На кухне, в домашних хлопотах она как бы за все брала реванш. Паря, жаря, кастрюлями гремя, как-то сразу серьезнела, и важность, солидность в ней появлялись, да и очки, которые она лишь во время готовки надевала, ей даже шли, но она сама очков стеснялась, прятала их.
Как и вставную, розовую, похожую на морскую раковину челюсть, ночами плавающую в стакане с водой, которую Лиза изучала, пока бабуся не отгоняла ее: «Ну, вот еще, поди отсюда… нечего…»
Лиза жалела маму. Представлялось ужасным, как мама в своем детстве могла существовать, живя с такой легкомысленной, такой невзрослой бабусей!
Наверно, маме, бедной, все приходилось решать самой, не ожидая, не рассчитывая на бабусину помощь. Чем, когда, кому бабуся была бы в состоянии помочь? Со всеми ссорясь, на всех обижаясь, сердясь, плача… И вдруг обрушивая шквал любви, теперь на Лизу, а прежде, верно, на маму, и следовало этот шквал переносить, пережидать.
«Родная моя, деточка», — бабуся, громко сморкаясь, рыдала, возвратившись к Лизе в детскую после какого-то разговора с Лизиной мамой. Лиза цепенела, пока бабуся притискивала ее к себе. Такое проявление любви ничуть не радовало. Тут буря только что отгремела, но от чего страсти разверзлись, нисколько не хотелось вызнавать. Кроме того, двойственное, противоречивое ощущение давило: бабуся вынуждала к сочувствию, а сочувствовать не получалось, не хотелось.
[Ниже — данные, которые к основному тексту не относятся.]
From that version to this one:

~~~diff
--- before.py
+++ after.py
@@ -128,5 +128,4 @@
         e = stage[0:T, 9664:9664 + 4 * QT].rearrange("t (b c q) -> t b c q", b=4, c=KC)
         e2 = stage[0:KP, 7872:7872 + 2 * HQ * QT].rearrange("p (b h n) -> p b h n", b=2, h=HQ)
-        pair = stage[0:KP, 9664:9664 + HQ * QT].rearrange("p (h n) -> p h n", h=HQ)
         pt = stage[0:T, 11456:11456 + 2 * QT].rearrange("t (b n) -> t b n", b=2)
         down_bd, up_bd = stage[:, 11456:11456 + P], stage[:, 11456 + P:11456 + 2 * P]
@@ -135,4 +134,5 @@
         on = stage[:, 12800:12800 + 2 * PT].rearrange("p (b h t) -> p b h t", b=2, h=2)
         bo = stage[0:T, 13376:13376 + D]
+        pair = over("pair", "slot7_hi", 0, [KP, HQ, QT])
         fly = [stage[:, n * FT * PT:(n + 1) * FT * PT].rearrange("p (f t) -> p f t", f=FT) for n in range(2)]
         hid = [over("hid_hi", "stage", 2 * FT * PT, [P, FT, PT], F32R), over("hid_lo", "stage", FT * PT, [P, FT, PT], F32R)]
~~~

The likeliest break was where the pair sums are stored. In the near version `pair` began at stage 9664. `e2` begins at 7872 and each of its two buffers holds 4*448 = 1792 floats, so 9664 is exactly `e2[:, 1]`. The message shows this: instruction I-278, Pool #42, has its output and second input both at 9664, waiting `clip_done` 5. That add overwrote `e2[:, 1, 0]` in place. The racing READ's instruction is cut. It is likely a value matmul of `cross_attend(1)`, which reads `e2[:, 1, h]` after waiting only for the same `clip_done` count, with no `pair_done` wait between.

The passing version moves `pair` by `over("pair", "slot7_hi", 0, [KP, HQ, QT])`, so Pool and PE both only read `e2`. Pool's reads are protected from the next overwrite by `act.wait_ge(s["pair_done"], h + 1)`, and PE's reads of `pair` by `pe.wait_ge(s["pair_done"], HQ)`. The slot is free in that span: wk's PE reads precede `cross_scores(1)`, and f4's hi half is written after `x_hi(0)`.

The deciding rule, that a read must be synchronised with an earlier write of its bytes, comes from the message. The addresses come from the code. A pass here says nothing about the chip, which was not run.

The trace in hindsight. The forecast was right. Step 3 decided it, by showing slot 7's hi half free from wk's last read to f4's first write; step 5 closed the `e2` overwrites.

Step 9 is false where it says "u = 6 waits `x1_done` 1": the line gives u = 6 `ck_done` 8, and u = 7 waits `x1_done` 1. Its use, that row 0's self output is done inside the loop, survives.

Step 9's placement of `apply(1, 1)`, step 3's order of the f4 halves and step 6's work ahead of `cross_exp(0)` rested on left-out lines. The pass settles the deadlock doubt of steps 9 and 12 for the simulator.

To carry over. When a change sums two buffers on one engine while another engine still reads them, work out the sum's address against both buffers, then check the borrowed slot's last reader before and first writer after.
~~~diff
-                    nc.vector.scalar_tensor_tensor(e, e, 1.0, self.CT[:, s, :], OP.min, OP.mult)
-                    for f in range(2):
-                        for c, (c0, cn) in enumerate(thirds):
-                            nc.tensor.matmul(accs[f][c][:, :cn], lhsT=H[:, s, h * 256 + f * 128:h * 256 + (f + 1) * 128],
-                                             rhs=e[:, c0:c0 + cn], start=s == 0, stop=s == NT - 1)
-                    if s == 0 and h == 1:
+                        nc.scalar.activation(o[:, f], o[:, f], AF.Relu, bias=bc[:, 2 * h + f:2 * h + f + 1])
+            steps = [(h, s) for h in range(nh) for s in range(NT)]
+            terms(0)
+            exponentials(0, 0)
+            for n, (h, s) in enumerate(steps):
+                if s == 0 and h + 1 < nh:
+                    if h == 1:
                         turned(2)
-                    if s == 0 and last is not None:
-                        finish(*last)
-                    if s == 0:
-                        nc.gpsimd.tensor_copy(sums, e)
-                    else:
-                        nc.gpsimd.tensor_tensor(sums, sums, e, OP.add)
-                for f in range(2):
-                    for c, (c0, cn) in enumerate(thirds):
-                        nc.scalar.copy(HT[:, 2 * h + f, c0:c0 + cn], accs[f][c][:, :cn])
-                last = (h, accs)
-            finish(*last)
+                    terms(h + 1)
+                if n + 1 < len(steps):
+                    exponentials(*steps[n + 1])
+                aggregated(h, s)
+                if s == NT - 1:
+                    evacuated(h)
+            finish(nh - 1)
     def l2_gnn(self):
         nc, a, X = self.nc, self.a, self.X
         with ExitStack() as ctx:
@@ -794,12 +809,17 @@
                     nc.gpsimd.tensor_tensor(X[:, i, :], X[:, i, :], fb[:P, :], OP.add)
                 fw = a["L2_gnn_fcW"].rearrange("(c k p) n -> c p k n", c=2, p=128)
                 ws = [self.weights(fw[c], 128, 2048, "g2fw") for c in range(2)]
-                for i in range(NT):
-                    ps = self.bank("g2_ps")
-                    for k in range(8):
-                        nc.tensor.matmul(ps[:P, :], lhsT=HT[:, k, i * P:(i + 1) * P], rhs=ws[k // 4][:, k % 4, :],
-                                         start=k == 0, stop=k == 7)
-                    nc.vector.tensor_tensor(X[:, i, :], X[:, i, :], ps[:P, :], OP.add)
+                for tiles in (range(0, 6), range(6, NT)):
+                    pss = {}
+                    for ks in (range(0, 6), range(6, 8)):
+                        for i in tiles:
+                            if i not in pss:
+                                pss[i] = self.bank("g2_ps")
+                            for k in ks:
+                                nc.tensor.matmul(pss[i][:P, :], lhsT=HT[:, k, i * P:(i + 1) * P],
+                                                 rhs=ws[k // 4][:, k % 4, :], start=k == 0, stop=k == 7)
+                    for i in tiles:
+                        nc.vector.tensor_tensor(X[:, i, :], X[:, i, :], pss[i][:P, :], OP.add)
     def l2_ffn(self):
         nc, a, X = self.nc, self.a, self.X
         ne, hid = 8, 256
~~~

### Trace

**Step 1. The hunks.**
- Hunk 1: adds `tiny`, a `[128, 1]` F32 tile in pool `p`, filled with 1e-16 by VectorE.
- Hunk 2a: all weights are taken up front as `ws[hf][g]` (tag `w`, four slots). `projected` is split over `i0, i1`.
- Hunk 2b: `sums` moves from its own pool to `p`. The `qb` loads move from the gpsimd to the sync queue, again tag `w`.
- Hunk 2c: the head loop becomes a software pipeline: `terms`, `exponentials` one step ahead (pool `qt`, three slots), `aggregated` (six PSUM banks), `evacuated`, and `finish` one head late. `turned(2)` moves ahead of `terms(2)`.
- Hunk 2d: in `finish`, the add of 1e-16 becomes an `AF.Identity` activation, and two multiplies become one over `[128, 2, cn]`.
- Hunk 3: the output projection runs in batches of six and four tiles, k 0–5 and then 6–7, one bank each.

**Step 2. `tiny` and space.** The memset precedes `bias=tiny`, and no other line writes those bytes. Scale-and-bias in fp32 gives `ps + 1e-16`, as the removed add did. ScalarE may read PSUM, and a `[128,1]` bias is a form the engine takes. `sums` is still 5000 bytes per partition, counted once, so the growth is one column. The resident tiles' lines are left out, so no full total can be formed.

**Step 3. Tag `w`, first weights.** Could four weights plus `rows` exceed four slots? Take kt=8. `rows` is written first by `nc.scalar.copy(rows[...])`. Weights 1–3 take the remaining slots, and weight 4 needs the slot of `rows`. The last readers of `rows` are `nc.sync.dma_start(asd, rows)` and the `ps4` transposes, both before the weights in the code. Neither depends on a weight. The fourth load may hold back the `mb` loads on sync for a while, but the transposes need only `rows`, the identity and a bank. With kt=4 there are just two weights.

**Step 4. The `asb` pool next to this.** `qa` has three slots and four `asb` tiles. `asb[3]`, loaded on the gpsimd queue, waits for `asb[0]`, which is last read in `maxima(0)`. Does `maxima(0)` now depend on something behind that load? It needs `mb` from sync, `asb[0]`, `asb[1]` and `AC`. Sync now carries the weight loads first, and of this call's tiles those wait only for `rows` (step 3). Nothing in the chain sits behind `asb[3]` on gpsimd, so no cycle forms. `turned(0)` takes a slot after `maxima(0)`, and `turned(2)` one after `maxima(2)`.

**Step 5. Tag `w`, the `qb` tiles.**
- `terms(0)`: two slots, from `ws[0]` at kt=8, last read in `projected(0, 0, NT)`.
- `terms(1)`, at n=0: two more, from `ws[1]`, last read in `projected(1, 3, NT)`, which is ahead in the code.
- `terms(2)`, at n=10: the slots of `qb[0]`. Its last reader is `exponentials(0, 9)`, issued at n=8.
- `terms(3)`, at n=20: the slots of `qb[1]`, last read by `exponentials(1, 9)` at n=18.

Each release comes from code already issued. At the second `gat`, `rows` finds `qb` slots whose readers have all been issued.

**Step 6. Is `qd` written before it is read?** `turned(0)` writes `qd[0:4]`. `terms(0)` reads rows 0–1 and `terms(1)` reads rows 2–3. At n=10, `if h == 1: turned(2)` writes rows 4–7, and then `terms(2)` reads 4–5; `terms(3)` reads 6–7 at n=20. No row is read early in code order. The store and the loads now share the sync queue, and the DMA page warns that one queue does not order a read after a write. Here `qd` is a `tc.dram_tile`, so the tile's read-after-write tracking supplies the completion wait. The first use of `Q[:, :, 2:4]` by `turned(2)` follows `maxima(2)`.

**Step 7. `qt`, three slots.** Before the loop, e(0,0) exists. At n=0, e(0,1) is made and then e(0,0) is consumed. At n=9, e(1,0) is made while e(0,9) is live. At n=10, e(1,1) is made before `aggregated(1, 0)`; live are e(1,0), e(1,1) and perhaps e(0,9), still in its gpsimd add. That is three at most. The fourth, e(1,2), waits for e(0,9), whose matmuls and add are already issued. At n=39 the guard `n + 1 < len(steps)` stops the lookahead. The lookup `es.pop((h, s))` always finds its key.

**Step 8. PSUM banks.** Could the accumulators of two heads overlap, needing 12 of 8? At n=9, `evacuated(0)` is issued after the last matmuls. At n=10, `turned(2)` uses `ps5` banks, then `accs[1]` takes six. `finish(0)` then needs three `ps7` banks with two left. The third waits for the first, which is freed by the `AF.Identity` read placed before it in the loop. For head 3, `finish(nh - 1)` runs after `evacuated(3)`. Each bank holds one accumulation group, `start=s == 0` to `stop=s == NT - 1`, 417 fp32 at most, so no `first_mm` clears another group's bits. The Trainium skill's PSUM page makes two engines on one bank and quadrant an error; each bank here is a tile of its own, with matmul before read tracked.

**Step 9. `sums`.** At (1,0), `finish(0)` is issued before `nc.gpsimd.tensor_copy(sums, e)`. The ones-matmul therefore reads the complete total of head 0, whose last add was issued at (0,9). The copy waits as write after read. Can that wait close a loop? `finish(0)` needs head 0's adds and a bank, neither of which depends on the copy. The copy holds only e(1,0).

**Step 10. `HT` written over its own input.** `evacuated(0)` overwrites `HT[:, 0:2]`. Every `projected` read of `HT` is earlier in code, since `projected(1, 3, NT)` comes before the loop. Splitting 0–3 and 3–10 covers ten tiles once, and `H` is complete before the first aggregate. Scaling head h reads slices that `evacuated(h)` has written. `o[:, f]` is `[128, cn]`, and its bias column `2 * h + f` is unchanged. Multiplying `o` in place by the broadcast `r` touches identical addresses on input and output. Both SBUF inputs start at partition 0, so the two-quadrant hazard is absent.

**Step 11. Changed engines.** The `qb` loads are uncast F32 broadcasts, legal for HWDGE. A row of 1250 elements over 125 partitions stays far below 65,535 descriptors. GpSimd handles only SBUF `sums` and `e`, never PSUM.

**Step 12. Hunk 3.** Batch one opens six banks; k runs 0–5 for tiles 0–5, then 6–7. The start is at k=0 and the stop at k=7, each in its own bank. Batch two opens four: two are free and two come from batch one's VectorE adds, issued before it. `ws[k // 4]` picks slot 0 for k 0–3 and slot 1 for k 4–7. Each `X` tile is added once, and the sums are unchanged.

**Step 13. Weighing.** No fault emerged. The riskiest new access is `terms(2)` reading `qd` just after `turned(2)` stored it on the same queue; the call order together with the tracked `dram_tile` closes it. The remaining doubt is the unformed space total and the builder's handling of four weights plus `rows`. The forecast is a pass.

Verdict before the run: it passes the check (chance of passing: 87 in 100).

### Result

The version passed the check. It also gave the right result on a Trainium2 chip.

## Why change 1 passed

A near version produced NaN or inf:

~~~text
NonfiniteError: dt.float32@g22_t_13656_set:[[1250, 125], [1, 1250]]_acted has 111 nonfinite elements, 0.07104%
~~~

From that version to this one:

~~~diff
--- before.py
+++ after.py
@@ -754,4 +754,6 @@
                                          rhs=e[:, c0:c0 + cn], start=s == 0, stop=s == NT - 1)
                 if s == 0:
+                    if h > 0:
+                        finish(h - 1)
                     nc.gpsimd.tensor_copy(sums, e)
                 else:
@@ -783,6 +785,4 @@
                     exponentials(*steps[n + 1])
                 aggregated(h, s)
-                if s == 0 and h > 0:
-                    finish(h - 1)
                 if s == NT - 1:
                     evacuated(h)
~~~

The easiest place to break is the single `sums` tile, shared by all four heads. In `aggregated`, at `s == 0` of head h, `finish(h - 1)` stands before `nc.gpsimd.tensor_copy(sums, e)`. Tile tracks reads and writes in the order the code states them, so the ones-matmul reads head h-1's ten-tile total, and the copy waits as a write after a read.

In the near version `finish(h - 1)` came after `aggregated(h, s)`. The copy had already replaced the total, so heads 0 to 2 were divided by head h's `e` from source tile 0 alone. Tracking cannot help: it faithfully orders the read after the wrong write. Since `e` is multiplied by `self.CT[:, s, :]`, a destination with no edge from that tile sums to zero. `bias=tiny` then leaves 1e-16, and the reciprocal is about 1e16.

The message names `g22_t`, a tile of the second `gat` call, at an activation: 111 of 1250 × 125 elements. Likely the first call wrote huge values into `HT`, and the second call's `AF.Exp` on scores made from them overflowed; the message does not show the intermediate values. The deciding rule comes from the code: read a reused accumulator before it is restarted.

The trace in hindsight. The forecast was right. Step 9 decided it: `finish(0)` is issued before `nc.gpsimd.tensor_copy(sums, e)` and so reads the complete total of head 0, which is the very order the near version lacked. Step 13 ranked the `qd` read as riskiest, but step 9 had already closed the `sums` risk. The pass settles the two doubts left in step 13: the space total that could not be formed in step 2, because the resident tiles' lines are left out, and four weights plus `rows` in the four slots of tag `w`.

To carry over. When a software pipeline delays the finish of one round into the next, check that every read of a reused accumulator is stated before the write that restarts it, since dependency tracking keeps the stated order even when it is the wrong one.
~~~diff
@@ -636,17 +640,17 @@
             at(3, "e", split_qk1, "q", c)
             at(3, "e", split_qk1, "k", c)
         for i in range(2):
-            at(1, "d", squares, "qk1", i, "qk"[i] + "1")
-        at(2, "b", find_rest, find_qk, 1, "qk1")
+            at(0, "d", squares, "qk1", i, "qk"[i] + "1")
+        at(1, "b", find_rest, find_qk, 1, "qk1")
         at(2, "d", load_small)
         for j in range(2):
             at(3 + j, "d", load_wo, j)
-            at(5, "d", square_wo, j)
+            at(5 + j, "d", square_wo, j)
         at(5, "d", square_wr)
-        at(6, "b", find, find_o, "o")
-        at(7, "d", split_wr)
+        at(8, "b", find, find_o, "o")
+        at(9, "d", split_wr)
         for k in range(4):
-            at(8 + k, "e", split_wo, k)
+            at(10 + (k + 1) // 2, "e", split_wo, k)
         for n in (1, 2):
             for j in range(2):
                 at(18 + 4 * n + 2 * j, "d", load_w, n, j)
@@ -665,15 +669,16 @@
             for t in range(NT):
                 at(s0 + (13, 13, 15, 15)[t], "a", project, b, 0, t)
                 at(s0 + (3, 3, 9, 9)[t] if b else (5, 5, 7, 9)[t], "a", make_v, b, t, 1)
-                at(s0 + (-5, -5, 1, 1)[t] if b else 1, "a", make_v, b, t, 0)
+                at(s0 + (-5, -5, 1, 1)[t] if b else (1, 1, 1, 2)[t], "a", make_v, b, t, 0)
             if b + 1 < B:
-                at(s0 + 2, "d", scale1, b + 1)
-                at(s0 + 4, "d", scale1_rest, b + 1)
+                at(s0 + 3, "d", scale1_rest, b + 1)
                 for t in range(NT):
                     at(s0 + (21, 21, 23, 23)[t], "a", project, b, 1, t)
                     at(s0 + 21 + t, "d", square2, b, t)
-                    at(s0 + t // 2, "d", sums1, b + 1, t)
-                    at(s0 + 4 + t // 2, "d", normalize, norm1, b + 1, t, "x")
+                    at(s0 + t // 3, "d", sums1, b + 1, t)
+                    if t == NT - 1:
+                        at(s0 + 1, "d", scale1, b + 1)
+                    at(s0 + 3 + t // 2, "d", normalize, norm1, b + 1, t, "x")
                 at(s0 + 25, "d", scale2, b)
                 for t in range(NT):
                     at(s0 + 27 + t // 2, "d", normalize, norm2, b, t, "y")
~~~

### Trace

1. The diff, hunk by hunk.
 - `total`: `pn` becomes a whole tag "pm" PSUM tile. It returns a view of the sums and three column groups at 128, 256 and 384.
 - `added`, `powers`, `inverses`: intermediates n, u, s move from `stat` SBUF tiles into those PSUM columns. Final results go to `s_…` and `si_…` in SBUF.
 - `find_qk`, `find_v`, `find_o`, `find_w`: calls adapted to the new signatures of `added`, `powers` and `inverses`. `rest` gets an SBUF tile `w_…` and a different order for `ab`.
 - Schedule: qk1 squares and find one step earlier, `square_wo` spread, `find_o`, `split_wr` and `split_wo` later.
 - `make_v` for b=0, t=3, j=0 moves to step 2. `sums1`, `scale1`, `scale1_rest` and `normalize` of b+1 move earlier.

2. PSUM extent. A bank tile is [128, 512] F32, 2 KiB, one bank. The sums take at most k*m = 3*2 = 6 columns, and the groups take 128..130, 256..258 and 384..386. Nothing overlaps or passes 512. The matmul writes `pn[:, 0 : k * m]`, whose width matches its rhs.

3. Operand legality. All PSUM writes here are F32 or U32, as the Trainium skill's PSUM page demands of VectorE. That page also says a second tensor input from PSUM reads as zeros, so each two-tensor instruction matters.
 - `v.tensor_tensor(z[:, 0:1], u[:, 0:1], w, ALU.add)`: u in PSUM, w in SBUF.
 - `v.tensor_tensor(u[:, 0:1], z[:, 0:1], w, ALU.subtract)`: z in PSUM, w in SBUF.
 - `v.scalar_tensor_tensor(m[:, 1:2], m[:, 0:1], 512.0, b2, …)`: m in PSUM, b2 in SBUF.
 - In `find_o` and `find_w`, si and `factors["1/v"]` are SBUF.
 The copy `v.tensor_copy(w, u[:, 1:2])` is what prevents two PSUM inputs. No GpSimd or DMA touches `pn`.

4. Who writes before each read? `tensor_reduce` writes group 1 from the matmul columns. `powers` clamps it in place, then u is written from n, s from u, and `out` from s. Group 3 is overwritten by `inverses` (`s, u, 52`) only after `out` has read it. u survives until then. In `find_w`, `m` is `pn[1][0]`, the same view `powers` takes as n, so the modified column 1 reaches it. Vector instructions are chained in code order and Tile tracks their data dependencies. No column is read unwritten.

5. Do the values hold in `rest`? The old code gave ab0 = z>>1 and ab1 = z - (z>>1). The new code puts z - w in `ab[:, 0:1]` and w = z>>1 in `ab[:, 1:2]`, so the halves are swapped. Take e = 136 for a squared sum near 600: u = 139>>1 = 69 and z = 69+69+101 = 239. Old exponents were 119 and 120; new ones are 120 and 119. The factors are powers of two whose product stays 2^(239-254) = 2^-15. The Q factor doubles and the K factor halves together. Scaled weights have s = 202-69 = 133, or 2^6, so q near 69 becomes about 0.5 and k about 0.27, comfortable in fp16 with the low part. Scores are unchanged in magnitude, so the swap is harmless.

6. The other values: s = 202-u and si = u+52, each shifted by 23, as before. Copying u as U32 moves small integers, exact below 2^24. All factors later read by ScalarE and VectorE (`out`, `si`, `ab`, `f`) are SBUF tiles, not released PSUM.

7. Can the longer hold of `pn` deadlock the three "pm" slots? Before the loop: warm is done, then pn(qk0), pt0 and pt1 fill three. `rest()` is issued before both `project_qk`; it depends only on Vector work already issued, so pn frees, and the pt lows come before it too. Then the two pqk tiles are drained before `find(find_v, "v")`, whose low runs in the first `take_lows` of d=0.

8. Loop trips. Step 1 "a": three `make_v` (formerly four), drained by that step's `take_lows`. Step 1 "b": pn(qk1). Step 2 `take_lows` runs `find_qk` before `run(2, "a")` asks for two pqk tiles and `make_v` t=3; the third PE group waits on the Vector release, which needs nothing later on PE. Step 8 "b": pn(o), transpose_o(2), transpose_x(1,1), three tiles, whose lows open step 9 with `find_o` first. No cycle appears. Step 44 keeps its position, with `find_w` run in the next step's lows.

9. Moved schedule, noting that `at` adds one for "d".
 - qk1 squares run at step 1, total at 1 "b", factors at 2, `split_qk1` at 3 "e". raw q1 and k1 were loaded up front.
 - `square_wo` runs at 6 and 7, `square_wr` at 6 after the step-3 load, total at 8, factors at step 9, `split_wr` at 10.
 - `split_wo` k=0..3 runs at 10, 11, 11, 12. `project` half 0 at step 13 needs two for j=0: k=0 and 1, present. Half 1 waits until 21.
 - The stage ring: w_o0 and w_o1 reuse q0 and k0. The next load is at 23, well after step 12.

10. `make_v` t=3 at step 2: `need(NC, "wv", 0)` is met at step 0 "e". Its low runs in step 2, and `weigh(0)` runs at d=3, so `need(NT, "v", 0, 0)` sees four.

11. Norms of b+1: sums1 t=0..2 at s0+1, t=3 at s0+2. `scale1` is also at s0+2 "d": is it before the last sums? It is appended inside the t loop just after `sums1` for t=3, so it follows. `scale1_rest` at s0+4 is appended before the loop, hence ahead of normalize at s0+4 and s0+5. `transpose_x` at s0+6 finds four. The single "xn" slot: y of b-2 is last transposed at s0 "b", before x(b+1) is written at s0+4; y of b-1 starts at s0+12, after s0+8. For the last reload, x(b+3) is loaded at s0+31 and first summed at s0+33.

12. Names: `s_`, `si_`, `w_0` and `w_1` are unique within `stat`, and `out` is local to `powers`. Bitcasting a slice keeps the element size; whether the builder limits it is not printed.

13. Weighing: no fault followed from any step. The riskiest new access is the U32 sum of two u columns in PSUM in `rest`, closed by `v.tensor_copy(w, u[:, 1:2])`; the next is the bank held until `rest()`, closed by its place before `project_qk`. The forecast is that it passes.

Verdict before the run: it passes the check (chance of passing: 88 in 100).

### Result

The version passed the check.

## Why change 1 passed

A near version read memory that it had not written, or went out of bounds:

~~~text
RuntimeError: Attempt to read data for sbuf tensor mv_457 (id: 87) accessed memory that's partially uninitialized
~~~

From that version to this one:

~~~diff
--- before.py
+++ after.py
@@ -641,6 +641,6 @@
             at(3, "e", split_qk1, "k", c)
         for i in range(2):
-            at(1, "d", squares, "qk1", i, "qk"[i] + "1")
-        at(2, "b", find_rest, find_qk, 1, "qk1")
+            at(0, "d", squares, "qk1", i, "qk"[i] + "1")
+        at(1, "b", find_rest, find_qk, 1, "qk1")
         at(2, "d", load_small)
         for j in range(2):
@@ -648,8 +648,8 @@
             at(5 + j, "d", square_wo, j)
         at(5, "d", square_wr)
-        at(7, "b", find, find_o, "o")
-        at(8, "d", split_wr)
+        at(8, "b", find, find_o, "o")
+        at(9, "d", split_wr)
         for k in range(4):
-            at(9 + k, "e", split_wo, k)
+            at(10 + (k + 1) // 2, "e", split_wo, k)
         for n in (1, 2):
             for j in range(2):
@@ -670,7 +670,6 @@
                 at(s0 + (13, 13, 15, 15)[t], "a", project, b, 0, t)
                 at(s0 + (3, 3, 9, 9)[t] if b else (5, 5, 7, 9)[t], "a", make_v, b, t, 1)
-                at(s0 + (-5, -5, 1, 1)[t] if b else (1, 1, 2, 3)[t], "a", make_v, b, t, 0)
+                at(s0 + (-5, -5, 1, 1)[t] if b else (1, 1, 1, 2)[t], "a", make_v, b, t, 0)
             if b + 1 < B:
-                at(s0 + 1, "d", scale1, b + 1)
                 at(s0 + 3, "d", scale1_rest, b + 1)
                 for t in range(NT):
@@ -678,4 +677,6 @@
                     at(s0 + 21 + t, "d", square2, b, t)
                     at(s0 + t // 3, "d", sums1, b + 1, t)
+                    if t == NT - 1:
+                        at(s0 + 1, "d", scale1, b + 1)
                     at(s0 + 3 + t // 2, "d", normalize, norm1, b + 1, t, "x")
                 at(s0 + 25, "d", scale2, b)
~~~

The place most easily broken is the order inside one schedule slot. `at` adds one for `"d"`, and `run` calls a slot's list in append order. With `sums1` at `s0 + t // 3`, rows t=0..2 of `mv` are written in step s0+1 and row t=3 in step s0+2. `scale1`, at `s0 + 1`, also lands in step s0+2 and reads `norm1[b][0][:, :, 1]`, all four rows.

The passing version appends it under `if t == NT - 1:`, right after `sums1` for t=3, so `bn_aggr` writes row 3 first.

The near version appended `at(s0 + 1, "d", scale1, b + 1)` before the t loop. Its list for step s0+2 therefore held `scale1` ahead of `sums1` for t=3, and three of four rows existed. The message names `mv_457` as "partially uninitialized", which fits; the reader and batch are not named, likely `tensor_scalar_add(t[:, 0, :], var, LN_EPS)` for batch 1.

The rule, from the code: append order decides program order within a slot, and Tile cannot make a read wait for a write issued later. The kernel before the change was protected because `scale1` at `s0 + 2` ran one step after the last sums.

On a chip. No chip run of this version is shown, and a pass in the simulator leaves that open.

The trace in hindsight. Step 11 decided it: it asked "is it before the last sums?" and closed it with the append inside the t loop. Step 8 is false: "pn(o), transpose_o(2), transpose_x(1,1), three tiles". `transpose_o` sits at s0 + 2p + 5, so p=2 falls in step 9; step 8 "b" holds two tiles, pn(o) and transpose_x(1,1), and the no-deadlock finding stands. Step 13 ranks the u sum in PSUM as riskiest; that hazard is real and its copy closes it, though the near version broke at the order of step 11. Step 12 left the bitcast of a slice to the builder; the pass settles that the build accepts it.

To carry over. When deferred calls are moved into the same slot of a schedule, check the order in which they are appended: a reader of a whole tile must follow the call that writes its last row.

Сочувствие — все, целиком — принадлежало маме. Скрытному, тайному ее страданию. Ее усмешке, горестной и гордой. Шепоту ее, стыдливым, отчаянным вскрикам: помолчи, мама! тише, прошу тебя…
Лизина мама, ясное дело, отца Лизы остерегалась. Отец вроде бы не принимал участия ни в чем, но когда мама, что-то ему втолковывая, спрашивала: «Ты согласен?» — он скороговоркой, рассеянно ронял: «Конечно.
Ведь она твоя мать».
Лиза такие отголоски ловила. Но вместе с тем существовала у них с бабусей и своя особая жизнь, не связанная ни с какими взрослыми понятиями, оценками, и было им тогда обеим вместе — прекрасно.
Как прорези к свету, к празднику часы эти в сознании остались.